*** Opening of INPUT DATA ***
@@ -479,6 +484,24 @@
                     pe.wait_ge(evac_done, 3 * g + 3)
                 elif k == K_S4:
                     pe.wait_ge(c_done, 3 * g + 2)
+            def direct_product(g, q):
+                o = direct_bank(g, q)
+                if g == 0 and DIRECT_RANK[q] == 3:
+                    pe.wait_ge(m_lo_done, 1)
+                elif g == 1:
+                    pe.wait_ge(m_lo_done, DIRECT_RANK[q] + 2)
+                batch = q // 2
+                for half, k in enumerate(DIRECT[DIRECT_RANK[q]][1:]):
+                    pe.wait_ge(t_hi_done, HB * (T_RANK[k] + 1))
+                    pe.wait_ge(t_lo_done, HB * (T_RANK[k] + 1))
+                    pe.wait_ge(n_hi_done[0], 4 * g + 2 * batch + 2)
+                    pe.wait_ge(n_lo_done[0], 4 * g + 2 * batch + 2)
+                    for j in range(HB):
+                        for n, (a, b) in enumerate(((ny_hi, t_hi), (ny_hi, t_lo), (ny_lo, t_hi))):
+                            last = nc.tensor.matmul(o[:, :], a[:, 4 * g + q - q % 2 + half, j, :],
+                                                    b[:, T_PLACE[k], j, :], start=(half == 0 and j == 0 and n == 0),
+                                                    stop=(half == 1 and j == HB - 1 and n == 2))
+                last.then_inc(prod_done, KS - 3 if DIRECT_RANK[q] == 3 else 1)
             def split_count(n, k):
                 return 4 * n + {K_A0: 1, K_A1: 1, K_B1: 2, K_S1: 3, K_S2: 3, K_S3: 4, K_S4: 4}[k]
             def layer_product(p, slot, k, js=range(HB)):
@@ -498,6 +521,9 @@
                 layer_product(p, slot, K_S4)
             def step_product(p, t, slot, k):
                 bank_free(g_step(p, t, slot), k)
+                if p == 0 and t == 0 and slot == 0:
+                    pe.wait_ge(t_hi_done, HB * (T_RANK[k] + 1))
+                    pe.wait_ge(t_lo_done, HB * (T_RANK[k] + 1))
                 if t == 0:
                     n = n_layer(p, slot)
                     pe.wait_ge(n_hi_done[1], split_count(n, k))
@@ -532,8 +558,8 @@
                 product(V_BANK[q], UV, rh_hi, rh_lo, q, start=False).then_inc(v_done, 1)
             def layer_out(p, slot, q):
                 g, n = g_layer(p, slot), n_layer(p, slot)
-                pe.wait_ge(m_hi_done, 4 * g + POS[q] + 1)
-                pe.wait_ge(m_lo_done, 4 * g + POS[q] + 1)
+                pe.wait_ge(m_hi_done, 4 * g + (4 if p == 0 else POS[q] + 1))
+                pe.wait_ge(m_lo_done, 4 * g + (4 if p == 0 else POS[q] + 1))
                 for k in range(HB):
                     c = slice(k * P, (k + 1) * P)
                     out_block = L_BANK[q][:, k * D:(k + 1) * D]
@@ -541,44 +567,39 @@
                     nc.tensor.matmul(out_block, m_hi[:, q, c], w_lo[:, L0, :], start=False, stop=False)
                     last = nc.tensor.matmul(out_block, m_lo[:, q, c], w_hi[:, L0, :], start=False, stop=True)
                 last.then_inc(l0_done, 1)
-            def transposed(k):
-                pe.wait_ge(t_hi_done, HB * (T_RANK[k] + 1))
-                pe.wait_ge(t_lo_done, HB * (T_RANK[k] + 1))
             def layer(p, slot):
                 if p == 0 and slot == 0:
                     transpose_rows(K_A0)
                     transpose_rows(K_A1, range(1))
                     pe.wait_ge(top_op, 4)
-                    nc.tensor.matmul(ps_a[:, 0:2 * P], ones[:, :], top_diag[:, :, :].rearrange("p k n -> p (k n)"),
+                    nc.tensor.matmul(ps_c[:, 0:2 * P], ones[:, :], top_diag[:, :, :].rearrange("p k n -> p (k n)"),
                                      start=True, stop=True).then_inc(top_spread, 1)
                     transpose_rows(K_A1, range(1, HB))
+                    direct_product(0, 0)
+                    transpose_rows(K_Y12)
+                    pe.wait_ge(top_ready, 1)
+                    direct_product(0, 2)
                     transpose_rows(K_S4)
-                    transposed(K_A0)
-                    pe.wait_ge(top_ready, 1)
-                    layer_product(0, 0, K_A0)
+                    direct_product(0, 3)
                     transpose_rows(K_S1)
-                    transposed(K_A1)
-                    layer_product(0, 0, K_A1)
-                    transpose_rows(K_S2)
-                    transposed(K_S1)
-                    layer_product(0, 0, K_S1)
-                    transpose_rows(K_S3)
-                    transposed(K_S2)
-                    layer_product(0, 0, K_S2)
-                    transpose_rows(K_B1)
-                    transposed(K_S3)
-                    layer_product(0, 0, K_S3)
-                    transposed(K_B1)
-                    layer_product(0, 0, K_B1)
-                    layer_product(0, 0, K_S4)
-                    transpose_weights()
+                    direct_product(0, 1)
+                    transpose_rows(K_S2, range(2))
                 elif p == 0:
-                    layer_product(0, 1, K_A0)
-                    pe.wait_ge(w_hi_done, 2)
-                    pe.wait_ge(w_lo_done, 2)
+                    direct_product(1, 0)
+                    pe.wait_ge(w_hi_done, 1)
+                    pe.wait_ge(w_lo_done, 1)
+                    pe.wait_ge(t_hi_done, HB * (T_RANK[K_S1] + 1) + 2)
*** Close of INPUT DATA ***
▶ [YOUR OBJECTIVE]
Scan the entries above for the line containing "return 4 * n", and copy it and all lines after it exactly, down to and including the line containing "bank_free(g_step(p, t, slot), k)".

▶ [WRITTEN ANSWER]
                 return 4 * n + {K_A0: 1, K_A1: 1, K_B1: 2, K_S1: 3, K_S2: 3, K_S3: 4, K_S4: 4}[k]
             def layer_product(p, slot, k, js=range(HB)):
@@ -498,6 +521,9 @@
                 layer_product(p, slot, K_S4)
             def step_product(p, t, slot, k):
                 bank_free(g_step(p, t, slot), k)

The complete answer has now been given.